#### Required work:
Starting with the line containing "The parts have" and going on through the line containing "TensorE now waits", return the lines of the data below exactly, and only those.

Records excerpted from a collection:

☆ ☆ ☆

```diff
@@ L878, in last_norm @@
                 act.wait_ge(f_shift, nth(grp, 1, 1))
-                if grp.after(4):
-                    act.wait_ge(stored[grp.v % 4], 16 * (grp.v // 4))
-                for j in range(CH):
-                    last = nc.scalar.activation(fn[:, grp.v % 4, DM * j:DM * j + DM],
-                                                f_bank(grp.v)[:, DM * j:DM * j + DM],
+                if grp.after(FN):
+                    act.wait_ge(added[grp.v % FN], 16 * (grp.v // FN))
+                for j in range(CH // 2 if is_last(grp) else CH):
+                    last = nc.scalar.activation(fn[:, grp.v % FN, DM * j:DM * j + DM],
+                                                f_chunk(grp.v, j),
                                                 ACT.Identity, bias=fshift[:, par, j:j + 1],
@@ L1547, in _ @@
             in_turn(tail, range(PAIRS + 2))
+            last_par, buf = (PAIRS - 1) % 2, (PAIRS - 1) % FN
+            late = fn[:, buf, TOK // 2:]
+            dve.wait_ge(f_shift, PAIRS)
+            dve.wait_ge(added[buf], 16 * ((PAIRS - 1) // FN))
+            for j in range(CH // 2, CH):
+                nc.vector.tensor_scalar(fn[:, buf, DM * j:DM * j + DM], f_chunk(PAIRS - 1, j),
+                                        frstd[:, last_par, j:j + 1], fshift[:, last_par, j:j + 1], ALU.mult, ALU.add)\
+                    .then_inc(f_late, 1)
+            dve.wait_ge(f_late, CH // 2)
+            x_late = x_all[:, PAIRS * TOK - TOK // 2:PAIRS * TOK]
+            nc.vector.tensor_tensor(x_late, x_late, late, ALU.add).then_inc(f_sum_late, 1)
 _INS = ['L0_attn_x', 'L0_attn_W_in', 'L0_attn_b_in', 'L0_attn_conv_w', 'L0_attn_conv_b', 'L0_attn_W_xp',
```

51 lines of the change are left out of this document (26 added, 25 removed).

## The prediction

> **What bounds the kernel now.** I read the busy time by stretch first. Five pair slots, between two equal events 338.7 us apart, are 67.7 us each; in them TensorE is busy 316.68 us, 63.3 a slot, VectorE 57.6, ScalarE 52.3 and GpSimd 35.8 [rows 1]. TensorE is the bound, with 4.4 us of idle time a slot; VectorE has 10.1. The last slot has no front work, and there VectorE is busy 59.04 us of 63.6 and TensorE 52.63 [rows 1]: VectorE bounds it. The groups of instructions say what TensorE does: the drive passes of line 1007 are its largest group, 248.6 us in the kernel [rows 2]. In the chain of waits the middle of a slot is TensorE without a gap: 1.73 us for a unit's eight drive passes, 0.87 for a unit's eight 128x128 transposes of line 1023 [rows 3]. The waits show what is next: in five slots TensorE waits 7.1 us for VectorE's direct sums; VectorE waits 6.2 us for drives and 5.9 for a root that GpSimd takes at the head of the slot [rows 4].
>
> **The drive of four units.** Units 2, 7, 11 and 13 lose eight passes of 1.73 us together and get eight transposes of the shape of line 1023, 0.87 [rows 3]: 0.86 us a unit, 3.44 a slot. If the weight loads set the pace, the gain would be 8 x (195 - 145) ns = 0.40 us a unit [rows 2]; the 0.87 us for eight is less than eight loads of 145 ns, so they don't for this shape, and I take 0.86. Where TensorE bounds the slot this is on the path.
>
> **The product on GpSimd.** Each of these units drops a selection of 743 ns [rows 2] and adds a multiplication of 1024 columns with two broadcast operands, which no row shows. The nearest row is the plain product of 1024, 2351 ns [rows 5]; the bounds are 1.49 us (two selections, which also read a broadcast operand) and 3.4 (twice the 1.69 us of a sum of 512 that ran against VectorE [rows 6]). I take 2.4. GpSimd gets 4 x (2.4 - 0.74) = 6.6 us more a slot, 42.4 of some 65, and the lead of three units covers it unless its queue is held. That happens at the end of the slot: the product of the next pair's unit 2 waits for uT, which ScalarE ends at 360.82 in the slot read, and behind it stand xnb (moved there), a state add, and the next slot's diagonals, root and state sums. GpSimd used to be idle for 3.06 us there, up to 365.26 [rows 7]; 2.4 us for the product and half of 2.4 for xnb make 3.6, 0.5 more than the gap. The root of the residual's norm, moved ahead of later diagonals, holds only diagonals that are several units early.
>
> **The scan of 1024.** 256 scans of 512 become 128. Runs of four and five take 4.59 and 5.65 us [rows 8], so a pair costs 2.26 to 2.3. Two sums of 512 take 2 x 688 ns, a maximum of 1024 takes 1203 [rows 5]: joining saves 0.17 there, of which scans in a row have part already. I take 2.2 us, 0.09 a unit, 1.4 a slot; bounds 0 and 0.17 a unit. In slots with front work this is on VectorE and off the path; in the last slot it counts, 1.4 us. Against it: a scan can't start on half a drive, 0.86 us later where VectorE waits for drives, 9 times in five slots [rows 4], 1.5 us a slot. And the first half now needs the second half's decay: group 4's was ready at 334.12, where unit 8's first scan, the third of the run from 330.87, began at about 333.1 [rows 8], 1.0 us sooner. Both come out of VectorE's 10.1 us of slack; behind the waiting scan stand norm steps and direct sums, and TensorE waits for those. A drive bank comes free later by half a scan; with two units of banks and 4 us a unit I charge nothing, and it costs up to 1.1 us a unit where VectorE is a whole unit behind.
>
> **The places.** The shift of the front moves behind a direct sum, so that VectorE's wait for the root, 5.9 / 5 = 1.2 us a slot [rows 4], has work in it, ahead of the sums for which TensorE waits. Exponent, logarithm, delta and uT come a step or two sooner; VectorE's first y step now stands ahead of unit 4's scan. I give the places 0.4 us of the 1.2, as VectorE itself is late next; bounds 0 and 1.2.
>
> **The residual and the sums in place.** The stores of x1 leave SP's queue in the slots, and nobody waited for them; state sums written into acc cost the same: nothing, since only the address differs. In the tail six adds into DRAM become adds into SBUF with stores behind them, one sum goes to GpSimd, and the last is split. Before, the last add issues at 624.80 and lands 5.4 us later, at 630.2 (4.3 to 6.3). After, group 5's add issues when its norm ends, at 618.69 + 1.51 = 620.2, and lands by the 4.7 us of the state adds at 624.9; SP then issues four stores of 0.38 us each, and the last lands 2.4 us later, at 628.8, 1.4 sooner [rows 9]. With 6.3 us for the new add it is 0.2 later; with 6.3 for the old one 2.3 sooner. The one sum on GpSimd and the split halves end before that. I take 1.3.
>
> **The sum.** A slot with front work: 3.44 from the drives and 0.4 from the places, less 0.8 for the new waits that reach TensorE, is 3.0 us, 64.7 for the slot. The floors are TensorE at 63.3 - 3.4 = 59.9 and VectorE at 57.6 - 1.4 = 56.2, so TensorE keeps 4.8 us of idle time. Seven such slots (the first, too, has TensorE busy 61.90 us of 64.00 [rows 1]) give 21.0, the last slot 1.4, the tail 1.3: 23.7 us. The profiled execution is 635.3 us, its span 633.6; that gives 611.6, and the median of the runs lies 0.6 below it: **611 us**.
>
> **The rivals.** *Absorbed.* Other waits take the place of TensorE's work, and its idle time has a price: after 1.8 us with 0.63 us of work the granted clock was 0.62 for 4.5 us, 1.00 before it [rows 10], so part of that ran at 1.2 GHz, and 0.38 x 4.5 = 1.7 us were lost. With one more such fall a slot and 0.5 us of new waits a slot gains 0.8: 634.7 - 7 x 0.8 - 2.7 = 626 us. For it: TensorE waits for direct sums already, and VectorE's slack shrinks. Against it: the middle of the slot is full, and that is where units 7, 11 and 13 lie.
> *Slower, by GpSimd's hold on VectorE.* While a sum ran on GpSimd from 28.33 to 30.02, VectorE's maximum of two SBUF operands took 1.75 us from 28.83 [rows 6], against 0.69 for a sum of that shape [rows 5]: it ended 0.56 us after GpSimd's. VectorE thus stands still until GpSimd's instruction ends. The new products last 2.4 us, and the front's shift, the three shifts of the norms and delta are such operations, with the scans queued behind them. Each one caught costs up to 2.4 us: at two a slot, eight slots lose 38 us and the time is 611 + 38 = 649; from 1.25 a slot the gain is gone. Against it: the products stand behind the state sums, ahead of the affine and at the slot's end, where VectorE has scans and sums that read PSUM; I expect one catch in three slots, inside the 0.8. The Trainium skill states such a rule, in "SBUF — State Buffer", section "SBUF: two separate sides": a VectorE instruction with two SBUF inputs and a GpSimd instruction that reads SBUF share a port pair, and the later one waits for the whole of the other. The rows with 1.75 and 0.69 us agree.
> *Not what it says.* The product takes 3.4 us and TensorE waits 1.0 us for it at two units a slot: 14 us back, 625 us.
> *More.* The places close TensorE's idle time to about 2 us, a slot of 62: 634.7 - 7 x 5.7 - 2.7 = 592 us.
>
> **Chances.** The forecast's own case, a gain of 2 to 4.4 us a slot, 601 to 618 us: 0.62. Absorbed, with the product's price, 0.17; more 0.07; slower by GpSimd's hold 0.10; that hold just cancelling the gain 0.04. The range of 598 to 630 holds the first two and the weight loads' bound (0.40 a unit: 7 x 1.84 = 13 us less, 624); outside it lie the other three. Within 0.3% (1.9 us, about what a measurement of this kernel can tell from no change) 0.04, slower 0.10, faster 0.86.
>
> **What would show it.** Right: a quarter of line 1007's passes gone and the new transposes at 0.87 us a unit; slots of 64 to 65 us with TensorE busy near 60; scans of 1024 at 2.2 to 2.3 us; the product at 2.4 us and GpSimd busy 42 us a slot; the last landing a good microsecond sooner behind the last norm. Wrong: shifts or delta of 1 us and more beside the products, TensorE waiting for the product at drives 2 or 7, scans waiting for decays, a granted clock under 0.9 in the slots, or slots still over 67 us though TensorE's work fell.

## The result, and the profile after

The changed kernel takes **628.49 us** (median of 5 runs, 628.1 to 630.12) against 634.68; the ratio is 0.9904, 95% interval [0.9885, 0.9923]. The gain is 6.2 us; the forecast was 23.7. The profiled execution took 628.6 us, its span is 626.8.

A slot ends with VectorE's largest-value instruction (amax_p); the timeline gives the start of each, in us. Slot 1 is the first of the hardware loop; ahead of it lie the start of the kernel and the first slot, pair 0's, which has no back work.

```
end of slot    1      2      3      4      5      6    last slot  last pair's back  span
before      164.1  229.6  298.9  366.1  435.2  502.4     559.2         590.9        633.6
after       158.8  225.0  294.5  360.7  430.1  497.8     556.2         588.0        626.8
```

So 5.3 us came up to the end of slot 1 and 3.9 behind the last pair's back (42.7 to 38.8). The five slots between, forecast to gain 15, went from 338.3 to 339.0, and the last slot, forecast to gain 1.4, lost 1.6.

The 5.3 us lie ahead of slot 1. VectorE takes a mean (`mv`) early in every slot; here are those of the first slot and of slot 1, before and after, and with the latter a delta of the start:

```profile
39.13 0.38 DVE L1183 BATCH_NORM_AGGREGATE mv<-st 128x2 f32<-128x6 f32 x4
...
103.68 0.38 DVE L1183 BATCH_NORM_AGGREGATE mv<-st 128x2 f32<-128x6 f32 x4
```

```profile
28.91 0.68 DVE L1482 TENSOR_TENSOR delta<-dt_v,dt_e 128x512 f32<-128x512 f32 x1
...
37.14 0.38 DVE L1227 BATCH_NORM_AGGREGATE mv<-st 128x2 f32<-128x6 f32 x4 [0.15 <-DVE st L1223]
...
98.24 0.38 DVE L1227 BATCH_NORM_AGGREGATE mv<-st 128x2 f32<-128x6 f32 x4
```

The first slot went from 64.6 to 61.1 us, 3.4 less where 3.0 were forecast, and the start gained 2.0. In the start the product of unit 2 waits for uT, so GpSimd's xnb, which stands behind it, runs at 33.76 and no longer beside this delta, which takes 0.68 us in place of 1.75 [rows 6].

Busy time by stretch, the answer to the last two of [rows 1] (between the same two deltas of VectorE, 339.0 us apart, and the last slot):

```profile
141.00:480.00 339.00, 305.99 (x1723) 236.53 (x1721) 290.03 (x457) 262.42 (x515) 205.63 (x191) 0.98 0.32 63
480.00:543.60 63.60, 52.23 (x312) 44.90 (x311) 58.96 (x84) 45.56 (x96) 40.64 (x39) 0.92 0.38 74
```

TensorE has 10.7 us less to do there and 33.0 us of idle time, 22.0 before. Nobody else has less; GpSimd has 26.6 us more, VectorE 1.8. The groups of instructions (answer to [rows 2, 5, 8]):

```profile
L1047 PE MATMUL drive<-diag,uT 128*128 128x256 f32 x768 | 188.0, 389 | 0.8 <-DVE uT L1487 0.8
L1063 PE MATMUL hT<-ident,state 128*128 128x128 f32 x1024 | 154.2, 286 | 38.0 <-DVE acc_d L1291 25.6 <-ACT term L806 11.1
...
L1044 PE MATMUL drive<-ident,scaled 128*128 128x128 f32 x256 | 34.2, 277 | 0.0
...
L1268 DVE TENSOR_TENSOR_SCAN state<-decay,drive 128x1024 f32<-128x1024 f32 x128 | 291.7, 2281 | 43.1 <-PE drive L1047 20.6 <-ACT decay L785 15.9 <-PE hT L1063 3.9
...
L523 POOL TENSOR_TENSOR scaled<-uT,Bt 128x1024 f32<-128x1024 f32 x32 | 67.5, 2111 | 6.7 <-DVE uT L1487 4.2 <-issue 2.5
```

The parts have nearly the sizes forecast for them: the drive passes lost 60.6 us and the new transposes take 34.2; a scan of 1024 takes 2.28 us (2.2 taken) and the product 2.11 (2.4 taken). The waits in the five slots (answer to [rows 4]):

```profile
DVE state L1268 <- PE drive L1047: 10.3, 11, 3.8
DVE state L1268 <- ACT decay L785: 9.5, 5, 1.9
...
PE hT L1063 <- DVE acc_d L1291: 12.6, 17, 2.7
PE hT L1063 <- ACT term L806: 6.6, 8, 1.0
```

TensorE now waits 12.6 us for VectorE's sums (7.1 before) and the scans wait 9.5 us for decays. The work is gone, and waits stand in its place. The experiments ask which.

☆ ☆ ☆

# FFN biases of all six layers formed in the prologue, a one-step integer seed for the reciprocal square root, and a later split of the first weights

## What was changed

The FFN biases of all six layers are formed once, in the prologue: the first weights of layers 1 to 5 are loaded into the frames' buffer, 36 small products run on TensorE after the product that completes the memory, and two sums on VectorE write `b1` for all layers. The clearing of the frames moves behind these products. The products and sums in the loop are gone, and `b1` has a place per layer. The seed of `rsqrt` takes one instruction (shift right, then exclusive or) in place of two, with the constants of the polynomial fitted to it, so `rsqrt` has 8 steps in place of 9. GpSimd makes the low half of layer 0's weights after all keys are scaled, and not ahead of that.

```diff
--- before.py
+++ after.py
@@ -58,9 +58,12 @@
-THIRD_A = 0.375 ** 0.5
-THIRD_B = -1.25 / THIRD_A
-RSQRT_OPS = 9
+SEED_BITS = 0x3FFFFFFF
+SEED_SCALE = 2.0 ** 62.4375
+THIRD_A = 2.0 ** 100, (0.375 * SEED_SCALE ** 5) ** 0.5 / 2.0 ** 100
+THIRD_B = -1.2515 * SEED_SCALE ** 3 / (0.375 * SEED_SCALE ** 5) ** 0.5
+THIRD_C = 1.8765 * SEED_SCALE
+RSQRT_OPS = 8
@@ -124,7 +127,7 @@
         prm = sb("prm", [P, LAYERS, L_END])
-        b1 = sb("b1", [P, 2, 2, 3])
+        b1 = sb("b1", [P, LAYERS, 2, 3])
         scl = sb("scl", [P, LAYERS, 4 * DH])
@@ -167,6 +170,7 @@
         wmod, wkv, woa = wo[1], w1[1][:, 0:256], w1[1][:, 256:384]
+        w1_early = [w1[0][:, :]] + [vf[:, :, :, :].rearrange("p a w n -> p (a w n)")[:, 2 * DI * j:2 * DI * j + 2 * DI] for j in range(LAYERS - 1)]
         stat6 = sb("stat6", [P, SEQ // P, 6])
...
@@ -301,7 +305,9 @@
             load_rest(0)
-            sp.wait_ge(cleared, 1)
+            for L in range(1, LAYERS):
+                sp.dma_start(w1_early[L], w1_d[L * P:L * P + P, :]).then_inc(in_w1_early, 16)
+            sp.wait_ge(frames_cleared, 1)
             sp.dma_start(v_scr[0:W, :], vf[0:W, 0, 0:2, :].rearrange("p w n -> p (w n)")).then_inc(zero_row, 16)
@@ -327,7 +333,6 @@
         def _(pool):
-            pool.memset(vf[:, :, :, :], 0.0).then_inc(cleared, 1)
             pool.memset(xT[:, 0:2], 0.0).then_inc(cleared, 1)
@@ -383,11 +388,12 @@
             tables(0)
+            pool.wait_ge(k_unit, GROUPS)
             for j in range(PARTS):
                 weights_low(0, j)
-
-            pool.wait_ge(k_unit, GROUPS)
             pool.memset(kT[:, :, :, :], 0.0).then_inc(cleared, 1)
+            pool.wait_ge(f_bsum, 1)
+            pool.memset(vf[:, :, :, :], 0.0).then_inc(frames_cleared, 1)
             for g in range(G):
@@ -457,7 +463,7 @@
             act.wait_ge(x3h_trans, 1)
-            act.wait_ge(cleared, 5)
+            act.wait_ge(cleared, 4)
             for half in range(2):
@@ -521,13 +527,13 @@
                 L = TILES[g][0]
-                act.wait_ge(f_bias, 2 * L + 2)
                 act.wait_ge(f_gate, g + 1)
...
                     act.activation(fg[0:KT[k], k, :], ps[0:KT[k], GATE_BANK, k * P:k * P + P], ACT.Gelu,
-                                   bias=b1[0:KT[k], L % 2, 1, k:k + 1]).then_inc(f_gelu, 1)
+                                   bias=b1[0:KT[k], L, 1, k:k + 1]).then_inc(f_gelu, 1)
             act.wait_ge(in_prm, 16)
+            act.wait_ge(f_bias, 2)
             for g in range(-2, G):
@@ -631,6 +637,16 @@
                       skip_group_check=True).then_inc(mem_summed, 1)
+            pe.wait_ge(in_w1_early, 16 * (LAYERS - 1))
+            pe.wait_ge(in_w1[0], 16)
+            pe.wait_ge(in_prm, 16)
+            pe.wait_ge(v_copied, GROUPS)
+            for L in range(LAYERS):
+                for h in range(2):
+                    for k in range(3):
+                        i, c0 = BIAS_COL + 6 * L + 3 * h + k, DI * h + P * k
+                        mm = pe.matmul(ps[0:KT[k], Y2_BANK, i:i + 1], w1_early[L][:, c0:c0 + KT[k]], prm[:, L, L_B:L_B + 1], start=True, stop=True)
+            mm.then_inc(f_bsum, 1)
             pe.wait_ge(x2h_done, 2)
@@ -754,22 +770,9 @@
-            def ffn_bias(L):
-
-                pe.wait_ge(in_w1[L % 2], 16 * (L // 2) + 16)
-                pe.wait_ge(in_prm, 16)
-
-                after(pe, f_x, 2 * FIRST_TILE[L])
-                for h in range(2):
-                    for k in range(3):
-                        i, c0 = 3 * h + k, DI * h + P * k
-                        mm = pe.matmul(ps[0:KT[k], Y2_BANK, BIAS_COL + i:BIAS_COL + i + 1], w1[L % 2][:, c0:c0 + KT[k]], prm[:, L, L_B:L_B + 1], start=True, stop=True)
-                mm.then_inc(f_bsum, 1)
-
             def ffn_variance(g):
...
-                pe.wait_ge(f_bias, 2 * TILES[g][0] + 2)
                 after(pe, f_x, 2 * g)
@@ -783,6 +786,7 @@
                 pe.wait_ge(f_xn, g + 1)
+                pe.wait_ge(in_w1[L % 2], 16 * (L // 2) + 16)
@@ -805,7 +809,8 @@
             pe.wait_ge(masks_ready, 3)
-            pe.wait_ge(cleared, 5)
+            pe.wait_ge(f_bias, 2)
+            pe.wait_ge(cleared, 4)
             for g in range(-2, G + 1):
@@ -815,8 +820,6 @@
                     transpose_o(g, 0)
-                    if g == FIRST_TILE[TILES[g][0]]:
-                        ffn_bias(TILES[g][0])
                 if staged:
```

☆ ☆ ☆

#### Written response:
The parts have nearly the sizes forecast for them: the drive passes lost 60.6 us and the new transposes take 34.2; a scan of 1024 takes 2.28 us (2.2 taken) and the product 2.11 (2.4 taken). The waits in the five slots (answer to [rows 4]):

```profile
DVE state L1268 <- PE drive L1047: 10.3, 11, 3.8
DVE state L1268 <- ACT decay L785: 9.5, 5, 1.9
...
PE hT L1063 <- DVE acc_d L1291: 12.6, 17, 2.7
PE hT L1063 <- ACT term L806: 6.6, 8, 1.0
```

TensorE now waits 12.6 us for VectorE's sums (7.1 before) and the scans wait 9.5 us for decays. The work is gone, and waits stand in its place. The experiments ask which.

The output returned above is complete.